Transcriptional amplification is the phenomenon where the majority of genes in a sample are increased in expression. An overview of it and the statistical implications is found in Cell. Recent research found that about 30% of primary cancers have evidence of genome doubling (tetraploidy). Now that I have a data set with matched RNA-seq and DNA WGS, I notice many samples have an estimated copy number of 4 for about 70% to 80% of their chromosomes from the DNA sequencing analysis.
I am considering how to estimate size factors for samples correctly before model fitting. edgeR has
calcNormFactors which tries to make some value like the median fold change between samples the same. Could a more complicated version of it be developed in future? For example, it might look like
# Assume that SCC15 cancer is tetraploid, SCC22 is diploid. genesList <- list(SCC15normal = allGenes, SCC15cancer = SCC15tetraploidGenes, SCC22normal = allGenes, SCC22cancer = allGenes) calcNormFactors(countMatrix, targetLFC = c(0, 1, 0, 0), whichGenes = genesList)

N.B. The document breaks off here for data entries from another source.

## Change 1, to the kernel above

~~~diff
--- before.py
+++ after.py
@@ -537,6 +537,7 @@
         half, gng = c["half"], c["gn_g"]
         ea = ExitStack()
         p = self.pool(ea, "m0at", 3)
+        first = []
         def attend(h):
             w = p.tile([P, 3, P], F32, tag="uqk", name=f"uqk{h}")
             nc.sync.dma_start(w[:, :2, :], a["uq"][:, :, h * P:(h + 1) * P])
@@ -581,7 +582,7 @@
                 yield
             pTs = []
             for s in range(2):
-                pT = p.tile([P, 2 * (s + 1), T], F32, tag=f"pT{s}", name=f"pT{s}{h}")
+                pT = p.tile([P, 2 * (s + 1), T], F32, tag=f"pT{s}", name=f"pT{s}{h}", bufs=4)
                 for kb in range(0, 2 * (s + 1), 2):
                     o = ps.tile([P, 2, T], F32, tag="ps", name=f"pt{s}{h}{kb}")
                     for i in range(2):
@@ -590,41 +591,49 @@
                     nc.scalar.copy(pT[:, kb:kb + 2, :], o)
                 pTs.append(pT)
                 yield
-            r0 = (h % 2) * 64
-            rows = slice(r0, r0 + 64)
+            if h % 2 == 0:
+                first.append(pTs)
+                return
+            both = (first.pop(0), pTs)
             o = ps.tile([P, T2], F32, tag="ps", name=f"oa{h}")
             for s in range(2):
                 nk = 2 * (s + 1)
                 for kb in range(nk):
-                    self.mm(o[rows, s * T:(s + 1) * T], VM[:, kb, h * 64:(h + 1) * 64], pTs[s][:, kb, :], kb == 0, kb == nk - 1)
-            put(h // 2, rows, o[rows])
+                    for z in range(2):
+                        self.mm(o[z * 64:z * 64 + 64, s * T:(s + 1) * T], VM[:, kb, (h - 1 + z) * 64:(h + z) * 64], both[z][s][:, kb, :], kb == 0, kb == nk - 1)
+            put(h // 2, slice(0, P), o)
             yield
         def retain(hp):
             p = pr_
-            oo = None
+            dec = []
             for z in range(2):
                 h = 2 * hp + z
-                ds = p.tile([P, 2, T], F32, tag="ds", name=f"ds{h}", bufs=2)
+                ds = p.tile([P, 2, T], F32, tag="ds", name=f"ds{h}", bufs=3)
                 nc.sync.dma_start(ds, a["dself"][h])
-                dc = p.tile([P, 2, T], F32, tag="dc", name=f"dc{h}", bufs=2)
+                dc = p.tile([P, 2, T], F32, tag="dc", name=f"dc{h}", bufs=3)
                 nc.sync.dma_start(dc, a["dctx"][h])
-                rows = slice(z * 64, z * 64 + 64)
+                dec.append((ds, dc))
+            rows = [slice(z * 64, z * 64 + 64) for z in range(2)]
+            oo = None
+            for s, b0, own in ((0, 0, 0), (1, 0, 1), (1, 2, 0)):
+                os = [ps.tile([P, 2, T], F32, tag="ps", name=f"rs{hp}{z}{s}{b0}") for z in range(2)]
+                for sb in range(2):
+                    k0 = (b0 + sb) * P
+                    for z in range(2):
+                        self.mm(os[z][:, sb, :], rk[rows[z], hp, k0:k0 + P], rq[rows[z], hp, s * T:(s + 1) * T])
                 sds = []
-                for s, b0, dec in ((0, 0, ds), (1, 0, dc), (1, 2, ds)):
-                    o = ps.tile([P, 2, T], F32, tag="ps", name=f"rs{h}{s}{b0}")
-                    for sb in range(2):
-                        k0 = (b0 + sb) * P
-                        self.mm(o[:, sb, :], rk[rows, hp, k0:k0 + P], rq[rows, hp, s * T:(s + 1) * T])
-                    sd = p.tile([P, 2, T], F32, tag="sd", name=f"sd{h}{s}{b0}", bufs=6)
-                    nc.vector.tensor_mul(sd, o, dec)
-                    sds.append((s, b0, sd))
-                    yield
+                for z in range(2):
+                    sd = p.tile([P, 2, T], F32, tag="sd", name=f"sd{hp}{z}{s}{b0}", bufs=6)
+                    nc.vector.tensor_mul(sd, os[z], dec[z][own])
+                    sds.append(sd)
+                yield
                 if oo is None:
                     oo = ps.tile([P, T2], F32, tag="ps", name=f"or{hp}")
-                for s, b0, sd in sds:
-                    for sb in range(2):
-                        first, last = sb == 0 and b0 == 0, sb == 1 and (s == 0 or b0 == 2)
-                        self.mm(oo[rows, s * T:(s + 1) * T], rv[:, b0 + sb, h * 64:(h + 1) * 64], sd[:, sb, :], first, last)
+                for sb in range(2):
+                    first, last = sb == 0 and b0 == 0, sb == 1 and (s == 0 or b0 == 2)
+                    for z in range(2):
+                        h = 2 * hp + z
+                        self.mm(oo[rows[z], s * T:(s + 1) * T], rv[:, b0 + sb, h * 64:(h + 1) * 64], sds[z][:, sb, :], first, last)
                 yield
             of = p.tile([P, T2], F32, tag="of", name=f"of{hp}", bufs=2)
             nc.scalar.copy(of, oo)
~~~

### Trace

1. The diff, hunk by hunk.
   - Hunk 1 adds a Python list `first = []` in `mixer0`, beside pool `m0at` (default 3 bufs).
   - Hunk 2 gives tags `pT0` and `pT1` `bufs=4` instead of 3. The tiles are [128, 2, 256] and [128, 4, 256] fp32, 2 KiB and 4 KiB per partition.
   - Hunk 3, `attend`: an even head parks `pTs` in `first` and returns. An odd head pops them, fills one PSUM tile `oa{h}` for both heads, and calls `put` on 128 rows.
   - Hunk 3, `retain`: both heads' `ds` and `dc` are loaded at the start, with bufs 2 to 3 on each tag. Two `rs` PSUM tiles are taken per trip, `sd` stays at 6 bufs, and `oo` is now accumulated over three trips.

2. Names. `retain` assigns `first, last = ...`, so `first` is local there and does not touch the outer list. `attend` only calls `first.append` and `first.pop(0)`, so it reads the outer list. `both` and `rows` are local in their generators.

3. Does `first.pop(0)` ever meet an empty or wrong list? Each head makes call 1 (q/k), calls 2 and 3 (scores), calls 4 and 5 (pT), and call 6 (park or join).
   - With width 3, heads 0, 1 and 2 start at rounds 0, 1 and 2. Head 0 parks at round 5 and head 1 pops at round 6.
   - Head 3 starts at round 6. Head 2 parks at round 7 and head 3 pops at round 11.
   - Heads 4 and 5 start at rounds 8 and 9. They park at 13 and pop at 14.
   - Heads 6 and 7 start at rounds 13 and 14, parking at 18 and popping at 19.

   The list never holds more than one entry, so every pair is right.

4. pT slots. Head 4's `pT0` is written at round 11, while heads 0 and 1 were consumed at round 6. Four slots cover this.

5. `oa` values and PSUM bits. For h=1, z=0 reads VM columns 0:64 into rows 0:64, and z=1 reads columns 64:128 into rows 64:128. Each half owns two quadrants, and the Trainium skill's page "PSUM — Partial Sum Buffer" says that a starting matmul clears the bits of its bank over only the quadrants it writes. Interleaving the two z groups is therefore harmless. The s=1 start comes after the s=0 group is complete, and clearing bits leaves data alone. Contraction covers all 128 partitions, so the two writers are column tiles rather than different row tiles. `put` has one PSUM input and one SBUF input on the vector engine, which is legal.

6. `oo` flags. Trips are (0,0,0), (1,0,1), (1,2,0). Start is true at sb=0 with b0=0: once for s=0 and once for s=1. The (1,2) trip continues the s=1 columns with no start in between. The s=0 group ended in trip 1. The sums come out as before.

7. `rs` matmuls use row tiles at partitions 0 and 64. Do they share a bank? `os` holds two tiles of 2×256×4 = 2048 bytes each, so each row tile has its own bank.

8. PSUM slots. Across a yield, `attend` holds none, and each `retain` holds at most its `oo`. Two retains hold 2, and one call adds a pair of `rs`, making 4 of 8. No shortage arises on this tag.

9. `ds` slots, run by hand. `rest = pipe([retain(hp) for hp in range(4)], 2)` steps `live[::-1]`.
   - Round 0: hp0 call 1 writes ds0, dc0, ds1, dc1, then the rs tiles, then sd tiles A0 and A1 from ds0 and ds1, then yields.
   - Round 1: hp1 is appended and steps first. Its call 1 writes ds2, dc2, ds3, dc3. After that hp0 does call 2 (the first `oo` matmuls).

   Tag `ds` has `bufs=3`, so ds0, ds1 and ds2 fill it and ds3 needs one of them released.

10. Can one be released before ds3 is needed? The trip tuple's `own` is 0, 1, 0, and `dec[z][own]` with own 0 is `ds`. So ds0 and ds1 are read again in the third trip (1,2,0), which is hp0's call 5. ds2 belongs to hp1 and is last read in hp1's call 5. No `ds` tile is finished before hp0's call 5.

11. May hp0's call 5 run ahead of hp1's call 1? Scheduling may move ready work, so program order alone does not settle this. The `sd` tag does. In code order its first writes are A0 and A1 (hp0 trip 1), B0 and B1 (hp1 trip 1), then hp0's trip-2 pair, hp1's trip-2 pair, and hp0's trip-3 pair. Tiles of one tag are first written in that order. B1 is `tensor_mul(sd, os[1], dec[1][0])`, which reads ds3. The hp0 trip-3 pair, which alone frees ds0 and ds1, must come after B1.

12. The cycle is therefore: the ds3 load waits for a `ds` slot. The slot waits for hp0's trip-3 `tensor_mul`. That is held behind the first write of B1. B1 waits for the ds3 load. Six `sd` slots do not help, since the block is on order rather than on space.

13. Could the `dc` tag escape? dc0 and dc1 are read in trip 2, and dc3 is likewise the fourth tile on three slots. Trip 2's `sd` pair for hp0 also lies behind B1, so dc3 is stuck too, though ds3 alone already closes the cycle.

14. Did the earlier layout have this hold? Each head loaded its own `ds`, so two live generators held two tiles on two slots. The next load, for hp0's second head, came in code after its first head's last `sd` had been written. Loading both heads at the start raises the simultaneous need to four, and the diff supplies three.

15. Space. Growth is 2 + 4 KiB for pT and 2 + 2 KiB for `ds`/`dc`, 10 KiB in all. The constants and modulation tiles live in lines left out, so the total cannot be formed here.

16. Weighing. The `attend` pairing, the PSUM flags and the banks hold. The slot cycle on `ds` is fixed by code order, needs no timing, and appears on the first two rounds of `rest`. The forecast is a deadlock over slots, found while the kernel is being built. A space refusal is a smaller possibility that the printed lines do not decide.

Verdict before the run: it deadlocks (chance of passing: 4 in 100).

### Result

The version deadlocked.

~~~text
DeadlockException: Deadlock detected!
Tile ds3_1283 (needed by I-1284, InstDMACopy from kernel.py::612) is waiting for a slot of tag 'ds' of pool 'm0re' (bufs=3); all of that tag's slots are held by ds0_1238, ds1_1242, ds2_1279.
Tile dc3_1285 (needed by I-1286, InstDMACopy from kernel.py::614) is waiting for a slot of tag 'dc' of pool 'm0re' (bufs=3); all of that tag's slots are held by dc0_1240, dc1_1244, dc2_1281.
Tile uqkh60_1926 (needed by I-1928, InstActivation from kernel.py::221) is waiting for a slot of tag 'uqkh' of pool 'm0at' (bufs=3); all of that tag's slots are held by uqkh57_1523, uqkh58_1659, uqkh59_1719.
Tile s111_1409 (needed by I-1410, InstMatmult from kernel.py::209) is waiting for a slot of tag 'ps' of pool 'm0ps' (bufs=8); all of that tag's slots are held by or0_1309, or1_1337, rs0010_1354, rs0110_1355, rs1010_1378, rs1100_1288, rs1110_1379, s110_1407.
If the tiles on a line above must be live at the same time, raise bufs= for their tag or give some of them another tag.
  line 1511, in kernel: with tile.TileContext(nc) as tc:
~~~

Similarly, DESeq2 has a function named
estimateSizeFactors. Would providing a matrix of genes' copy numbers (rows) and samples (columns) as
normMatrix allow the accurate estimation of size factors?
Could the vignettes of edgeR and DESeq2 packages have a section showing all of the functions which need parameters to be set by the user to correctly model transcriptional amplification? Neither vignette discusses crucial assumptions, such as most genes are not differentially expressed, for the default workflows to work well, and the impact of assumption violations.